Duas testemunhas do acidente que vitimou fatalmente o jogador português Diogo Jota, do Liverpool, e seu irmão André Silva, contestaram publicamente a versão oficial divulgada pela Guarda Civil da Espanha. Segundo o laudo preliminar das autoridades, o acidente teria sido causado por “possível velocidade excessiva” durante uma ultrapassagem na rodovia A-52, na altura da cidade de Palacios de Sanabria, e pelo estouro de um pneu, o que levou o veículo a sair da pista e explodir.
Entretanto, o caminhoneiro português José Azevedo, que afirma ter presenciado o momento do acidente, garante que o carro em que os irmãos estavam trafegava de forma segura. Em depoimento ao jornal Correio da Manhã, Azevedo afirmou que os jovens estavam dirigindo “com muita calma” e negou qualquer indício de velocidade incompatível com a via. Ele disse ter filmado o veículo momentos antes da tragédia e parou para tentar prestar socorro às vítimas.
“A família tem a minha palavra de que eles não estavam em alta velocidade. Eu pude ver a marca e a cor do carro quando passaram por mim. Eles estavam dirigindo com muita calma. Eu conheço bem aquela estrada, passo ali todos os dias de segunda a sábado, e já vi coisas realmente perigosas. Esse não foi o caso”, relatou Azevedo.
Um segundo caminhoneiro, amigo de Azevedo, também testemunhou o acidente e corroborou a versão de que os atletas conduziam o veículo em velocidade normal. As declarações dos dois contradizem diretamente a narrativa oficial, que associa o acidente a uma combinação de imprudência e falha mecânica.

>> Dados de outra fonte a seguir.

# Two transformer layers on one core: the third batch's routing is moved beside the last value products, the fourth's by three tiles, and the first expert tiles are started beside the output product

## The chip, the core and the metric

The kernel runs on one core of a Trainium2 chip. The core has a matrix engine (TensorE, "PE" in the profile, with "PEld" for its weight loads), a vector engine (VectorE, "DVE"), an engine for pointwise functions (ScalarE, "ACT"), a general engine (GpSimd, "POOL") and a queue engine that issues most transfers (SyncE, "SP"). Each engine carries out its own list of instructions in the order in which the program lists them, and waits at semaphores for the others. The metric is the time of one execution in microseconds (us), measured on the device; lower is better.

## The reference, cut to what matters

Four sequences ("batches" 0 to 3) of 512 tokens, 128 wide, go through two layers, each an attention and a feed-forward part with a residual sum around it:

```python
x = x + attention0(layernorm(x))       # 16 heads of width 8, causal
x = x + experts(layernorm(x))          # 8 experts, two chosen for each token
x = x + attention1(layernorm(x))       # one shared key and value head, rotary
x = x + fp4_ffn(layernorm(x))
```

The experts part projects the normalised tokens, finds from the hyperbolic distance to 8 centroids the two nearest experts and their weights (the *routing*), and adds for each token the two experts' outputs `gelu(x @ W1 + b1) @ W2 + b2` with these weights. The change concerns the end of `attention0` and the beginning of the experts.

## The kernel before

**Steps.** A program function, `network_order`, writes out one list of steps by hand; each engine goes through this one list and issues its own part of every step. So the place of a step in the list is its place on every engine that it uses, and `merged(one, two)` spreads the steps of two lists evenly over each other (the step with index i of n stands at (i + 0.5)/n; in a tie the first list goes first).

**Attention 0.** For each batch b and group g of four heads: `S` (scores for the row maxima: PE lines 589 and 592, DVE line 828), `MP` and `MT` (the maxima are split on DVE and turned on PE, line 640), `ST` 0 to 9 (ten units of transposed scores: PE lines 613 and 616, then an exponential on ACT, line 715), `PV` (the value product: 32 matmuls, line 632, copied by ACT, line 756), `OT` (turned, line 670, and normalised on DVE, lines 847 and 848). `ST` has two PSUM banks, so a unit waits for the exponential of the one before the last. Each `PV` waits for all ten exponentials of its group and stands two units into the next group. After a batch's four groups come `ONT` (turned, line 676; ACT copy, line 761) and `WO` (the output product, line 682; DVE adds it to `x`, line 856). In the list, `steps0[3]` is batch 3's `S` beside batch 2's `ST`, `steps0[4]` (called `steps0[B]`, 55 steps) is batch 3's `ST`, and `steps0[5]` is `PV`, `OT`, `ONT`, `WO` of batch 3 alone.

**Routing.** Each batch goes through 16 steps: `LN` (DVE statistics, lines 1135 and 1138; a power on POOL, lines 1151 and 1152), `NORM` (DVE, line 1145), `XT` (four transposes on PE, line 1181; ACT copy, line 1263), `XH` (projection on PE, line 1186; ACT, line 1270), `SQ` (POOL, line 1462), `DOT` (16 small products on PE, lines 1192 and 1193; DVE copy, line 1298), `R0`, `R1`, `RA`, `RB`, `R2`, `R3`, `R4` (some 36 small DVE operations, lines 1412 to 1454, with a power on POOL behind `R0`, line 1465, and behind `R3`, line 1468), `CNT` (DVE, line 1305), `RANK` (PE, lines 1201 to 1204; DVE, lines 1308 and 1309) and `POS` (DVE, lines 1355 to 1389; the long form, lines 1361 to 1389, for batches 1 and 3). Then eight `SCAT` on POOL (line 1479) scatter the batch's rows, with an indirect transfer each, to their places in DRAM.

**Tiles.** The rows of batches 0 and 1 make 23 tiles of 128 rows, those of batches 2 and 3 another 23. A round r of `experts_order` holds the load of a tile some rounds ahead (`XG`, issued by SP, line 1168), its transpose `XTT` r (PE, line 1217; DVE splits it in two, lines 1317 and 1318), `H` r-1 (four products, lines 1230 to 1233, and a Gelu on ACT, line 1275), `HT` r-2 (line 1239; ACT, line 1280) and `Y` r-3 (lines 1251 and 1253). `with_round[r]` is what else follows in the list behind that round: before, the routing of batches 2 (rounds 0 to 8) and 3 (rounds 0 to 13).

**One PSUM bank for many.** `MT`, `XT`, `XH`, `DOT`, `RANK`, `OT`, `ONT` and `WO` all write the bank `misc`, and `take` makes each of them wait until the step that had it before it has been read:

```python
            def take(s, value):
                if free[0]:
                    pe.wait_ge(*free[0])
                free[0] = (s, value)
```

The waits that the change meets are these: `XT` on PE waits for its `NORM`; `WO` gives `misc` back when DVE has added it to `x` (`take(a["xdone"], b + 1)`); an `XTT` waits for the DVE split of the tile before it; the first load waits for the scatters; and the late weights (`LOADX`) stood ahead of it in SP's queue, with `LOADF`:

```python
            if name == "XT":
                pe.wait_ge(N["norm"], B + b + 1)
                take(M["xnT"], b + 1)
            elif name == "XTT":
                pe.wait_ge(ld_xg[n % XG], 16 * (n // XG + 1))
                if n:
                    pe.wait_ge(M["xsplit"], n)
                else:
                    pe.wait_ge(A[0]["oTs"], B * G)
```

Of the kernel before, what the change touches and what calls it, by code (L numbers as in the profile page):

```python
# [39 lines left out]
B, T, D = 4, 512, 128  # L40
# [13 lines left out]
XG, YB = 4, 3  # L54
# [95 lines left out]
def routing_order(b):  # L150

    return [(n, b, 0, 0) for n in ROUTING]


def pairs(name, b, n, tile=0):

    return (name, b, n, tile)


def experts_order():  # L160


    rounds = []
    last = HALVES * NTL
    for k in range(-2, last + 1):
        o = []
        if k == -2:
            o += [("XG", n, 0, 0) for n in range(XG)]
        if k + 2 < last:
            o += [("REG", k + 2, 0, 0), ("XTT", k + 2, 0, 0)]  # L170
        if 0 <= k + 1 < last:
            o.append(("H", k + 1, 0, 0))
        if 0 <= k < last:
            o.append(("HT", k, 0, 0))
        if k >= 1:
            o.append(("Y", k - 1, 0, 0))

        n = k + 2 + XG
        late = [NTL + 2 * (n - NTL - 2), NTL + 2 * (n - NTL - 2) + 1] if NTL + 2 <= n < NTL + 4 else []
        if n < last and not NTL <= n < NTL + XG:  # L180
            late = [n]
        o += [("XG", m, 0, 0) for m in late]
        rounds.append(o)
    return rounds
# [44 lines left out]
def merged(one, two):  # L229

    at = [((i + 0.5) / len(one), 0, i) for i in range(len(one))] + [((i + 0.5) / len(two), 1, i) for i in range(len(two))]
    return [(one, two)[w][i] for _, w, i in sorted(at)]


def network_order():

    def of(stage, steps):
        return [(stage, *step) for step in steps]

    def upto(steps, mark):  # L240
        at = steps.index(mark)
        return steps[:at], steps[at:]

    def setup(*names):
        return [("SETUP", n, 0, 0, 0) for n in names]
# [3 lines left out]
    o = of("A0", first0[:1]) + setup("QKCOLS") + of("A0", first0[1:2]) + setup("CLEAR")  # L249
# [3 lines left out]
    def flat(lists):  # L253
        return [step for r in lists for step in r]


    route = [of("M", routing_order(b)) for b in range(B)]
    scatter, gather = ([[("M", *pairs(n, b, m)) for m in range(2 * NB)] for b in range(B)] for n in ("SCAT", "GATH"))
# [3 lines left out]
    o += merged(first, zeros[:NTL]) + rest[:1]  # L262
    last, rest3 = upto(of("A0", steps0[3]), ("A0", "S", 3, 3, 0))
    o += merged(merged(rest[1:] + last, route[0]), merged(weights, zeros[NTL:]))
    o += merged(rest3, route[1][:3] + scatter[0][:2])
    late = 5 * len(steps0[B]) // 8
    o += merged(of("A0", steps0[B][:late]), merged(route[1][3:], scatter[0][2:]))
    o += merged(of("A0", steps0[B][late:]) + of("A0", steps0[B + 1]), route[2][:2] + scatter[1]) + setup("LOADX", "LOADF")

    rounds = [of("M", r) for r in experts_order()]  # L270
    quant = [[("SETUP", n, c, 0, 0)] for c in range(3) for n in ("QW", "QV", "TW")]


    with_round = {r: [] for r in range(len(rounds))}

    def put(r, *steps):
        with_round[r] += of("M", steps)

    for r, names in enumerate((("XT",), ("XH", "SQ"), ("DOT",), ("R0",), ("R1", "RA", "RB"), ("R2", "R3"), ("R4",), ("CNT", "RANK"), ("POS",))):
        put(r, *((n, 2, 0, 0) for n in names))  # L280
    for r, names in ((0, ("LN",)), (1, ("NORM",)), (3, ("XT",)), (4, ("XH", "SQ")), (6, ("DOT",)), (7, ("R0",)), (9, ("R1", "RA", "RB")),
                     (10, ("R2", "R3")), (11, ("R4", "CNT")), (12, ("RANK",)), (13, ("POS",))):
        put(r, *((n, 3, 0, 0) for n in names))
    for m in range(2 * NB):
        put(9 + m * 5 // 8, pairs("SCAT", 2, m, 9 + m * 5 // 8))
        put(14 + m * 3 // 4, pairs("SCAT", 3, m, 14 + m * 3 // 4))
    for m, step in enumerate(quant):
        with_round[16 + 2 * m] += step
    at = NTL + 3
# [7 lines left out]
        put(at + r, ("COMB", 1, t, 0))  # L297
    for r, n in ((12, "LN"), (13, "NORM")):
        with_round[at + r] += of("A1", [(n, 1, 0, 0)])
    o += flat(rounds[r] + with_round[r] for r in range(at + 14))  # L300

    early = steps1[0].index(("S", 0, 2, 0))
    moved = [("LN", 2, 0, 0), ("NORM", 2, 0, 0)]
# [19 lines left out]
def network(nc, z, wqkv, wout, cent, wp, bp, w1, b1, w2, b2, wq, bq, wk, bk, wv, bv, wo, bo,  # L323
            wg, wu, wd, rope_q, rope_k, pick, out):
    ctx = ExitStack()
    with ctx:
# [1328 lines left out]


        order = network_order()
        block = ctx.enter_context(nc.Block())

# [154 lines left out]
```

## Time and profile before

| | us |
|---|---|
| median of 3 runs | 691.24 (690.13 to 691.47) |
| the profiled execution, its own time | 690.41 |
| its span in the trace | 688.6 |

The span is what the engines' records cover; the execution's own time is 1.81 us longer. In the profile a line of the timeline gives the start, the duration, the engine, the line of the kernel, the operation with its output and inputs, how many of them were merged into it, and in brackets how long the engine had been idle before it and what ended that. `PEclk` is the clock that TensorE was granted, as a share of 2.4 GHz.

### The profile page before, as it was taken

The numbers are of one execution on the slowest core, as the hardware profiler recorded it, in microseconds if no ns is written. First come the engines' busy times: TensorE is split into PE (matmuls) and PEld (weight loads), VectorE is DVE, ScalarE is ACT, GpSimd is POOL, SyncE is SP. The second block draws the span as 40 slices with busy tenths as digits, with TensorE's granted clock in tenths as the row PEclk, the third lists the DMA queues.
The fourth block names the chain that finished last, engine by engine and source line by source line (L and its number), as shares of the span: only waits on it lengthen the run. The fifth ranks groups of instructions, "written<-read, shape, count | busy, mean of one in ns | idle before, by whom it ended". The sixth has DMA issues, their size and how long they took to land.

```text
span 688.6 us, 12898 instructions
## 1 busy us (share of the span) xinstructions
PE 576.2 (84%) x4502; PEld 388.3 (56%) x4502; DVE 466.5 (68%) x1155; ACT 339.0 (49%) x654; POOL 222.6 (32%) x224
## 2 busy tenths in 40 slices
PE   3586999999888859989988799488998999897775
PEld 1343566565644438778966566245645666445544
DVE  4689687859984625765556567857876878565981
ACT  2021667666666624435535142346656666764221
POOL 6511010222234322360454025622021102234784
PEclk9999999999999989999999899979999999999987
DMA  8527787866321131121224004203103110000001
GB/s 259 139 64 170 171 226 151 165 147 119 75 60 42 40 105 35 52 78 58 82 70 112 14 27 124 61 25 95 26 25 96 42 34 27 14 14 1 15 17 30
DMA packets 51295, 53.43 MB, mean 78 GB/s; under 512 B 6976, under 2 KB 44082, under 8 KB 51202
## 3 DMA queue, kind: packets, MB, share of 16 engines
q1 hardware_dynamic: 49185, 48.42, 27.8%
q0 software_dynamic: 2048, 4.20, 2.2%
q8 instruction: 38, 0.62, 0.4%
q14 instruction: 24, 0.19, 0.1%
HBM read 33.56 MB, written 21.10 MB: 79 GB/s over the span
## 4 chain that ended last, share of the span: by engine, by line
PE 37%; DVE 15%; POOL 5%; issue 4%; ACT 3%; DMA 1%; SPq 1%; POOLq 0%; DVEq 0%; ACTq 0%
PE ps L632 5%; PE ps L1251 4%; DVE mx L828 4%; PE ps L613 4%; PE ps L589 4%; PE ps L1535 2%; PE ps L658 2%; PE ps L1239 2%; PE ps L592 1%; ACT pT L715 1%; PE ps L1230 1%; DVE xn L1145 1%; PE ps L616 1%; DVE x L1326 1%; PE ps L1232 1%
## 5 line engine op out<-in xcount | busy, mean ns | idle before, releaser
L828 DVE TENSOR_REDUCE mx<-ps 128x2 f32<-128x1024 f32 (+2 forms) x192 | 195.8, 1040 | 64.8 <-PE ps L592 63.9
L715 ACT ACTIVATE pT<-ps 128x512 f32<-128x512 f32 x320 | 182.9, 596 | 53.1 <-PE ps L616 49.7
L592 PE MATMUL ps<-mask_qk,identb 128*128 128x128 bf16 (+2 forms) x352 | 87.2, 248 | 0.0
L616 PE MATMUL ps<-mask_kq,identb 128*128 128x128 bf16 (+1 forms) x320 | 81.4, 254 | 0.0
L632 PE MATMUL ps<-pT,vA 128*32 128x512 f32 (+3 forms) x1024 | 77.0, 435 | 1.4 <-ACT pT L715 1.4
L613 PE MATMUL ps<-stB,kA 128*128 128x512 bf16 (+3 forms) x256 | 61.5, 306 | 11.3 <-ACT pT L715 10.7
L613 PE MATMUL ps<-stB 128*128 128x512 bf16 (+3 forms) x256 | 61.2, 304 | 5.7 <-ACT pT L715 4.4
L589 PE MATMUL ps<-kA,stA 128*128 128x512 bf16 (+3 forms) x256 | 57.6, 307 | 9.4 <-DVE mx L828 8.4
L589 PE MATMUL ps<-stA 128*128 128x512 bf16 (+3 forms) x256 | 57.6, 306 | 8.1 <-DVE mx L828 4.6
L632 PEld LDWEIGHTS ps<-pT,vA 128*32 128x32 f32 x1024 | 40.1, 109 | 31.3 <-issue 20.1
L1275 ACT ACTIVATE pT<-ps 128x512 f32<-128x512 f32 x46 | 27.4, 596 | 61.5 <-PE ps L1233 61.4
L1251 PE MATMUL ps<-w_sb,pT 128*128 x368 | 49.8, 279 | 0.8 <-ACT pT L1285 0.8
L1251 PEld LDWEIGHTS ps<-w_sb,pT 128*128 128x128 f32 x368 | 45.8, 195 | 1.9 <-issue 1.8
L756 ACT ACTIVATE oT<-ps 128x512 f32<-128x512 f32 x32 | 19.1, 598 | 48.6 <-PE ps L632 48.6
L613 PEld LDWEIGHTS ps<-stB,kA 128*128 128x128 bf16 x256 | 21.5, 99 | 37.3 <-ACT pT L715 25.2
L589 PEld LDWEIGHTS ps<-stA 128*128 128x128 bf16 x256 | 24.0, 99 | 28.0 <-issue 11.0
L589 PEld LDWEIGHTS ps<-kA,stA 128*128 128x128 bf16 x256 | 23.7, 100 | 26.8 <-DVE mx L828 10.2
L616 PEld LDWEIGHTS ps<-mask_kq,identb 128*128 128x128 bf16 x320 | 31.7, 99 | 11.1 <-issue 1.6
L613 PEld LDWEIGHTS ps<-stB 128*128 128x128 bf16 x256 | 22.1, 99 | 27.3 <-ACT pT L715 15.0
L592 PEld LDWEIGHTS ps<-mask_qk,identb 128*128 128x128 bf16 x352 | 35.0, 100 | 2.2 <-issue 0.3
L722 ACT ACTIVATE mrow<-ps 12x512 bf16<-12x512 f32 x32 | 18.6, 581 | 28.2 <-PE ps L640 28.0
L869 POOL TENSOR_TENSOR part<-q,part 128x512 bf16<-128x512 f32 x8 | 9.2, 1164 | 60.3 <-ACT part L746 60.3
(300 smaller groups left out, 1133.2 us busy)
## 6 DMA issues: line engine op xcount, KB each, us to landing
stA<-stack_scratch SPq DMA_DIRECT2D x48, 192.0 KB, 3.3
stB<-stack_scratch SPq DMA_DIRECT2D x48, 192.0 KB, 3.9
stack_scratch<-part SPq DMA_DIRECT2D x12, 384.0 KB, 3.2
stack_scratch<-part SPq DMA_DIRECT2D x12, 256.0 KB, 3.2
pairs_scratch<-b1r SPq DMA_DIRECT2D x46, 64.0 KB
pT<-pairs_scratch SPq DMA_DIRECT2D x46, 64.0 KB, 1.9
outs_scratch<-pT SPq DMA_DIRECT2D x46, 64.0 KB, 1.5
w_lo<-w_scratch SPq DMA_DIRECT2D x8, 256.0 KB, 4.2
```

Diogo Jota e André Silva seguiam viagem com destino a Santander, no norte da Espanha, de onde partiriam para Portsmouth, no Reino Unido. A escolha por viajar de carro foi motivada por recomendações médicas. O jogador havia sido submetido recentemente a uma cirurgia pulmonar e foi orientado a evitar viagens de avião devido ao risco representado pela variação de pressão atmosférica durante o voo, o que poderia comprometer sua recuperação.
O caso segue sob investigação, e a divergência entre os testemunhos e o laudo inicial pode levar a uma reavaliação das causas do acidente pelas autoridades espanholas.